Sente attorno a sé questa voglia di stare allegri?
«La voglia c’è ed è tanta. Come Gino&Michele siamo curatori di “StandUp”, una nuova collana di umorismo per Solferino, aperta da Maurizio Milani con La La Lambro; a seguire Paolo Rossi, Gene Gnocchi, Paolo Cevoli».
Una risata liberatoria alla faccia del virus...
«Una legge della comicità dice che se a qualcuno scappa da ridere in un momento drammatico è perché ha trovato qualcuno a cui dare la colpa. Così se qualcuno ride adesso è perché forse ha individuato il colpevole».
Si può ridere anche del dolore e della tragedia: nel film di Roberto Benigni “La vita è bella” la quotidianità di un campo di concentramento diventa un gioco; in “Train de vie” di Radu Mihaileanu un finto treno di finti deportati con tanto di ebrei travestiti da finti nazisti scorrazza allegramente per l’Europa.
«Sono operazioni coraggiose e delicate. Bisogna volare talmente alto che se lo possono permettere pochi: il rischio è di fare una cosa ai limiti della sgradevolezza».
Vivere aspettando il momento di tornare a ridere. È la prima volta che si trova in una situazione del genere nella sua vita professionale?
«Sì. Eppure la mia è una generazione che, tranne la guerra, le ha viste tutte: il terrorismo, le bombe, il dramma dell’eroina, l’Aids».
Come vi comportavate davanti a quei problemi?
«Probabilmente come si comportano i giovani adesso, con attenzione ma anche con molta sufficienza.
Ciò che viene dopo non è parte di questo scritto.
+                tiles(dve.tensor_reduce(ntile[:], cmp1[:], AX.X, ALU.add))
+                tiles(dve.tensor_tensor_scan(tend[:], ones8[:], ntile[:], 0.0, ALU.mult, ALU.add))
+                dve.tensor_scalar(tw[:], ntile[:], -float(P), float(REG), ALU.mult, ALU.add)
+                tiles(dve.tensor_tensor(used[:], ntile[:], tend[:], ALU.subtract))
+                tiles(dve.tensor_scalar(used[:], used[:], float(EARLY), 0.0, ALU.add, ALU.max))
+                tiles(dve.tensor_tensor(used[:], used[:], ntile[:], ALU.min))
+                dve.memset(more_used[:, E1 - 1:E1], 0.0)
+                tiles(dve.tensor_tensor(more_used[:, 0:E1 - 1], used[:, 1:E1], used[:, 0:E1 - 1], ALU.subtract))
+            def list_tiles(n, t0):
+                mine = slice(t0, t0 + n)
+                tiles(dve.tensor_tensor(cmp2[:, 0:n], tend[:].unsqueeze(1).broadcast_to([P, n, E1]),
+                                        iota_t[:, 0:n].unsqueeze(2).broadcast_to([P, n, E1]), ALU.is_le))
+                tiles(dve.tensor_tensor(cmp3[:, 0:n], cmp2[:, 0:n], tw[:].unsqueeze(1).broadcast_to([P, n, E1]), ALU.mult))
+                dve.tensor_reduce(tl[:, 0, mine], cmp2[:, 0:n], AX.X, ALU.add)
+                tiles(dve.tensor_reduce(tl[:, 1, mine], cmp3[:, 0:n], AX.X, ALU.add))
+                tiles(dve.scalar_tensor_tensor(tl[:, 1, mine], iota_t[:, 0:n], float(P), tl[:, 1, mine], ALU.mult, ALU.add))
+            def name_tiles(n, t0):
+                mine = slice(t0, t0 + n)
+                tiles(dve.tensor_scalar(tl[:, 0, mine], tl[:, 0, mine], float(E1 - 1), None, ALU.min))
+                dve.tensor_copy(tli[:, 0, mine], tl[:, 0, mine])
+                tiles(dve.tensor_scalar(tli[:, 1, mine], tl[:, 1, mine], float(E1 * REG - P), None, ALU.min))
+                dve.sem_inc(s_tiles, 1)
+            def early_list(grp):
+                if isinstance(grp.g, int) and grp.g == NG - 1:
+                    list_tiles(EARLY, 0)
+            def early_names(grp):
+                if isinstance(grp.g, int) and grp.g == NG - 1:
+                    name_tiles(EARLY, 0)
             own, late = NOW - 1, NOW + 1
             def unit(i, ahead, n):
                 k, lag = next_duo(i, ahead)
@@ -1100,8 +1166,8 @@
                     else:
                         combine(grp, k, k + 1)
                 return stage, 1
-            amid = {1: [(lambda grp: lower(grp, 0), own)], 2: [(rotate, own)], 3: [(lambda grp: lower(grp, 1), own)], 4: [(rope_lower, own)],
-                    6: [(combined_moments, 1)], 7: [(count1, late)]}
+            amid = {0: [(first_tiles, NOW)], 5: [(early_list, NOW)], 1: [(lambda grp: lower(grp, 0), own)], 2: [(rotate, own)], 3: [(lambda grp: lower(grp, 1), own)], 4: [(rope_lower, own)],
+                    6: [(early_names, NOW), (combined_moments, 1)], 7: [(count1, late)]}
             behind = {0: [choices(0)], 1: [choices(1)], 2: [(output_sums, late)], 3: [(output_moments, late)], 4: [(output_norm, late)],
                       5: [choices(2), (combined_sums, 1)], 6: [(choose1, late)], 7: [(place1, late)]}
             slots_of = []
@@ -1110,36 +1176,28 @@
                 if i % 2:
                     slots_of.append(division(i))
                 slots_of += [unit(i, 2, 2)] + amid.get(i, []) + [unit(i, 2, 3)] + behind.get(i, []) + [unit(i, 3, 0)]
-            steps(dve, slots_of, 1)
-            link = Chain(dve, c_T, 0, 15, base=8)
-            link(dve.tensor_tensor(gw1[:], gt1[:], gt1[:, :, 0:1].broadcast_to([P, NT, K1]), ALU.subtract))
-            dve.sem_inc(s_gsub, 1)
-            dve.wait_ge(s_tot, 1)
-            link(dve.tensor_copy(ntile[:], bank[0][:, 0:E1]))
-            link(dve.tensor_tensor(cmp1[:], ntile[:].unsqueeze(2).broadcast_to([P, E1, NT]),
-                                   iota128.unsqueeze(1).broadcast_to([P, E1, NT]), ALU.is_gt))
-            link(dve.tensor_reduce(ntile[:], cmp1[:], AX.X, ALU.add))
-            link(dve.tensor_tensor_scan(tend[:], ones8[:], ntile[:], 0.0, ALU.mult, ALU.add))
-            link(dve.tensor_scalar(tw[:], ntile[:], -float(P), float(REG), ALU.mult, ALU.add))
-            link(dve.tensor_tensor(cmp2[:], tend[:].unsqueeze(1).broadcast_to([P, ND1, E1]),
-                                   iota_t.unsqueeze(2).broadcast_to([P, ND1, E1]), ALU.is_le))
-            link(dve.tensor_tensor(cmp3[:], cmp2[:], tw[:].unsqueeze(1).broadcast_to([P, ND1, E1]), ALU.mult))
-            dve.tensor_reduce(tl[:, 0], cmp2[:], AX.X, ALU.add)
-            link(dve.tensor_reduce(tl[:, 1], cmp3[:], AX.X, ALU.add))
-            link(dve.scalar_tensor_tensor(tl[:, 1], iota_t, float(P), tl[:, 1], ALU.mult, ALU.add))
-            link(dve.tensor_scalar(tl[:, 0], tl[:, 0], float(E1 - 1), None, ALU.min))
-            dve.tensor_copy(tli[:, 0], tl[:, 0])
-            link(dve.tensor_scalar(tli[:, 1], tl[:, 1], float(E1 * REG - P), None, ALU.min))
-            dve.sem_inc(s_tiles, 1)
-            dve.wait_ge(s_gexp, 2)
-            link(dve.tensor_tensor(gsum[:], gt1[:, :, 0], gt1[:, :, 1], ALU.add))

C’era il fatto di non avere paura, perché a quell’età è come se quegli argomenti non ti riguardassero».
Ha mai posto limiti alla sua comicità?
«Non c’è una legge che fa girare i comici al largo da certi argomenti. Io stavo lontano dalla religione, dal Papa e robe così. Con Michele siamo partiti come coppia comica a Radio Popolare (storica emittente di sinistra, ndr) negli anni Settanta facendo satira sul ’68. Se c’era una cosa che allora non si poteva fare era quella».
Negli anni i confini di quello su cui si può scherzare e ridere si sono allargati o ristretti in Italia?
«C’era grande libertà ieri e c’è anche oggi, sono cambiati i canali: ora si sono allargati, chiunque può diffondere una battuta. E noi siamo un popolo di battutisti molto aperto a far ridere degli e sugli altri».
Il vostro bestseller «Anche le formiche nel loro piccolo s’incazzano» compie 30 anni.
«Già. Il primo libro è uscito nel gennaio del 1991; c’erano 540 battute e ha aperto la strada alla “saga” delle Formiche. L’anno scorso Baldini+Castoldi ha raccolto tutte le battute ne Il Formichetti come fosse il Mereghetti della comicità, in totale sono 7.820».
L’idea di un libro di battute allora fu innovativa.
«Era nato come un nostro divertimento a Zelig, volevamo proclamare la battuta del secolo, avevamo scelto cento battute e, senza firmarle, le avevamo sottoposte a cento addetti ai lavori. Finirono in un cassetto. Un giorno venne Oreste Del Buono appena chiamato alla Einaudi e disse: datele a me. Scoppiò un casino, non volevano pubblicarle, lui presentò le dimissioni, il libro uscì quasi clandestino. Morale: ha venduto un milione di copie e ha salvato l’Einaudi dall’amministrazione controllata».
La battuta vincente è quella che ora apre il libro.
«Era di un allora sconosciuto Walter Fontana, oggi autore per programmi di Fabio Fazio e della Gialappa’s Band. Dice così: Era un bambino presuntuoso e saccente. Quando la maestra di prima elementare gli chiese: “Ma tu credi in Dio?”, lui rispose: “Beh, credere è una parola grossa; diciamo che lo stimo”».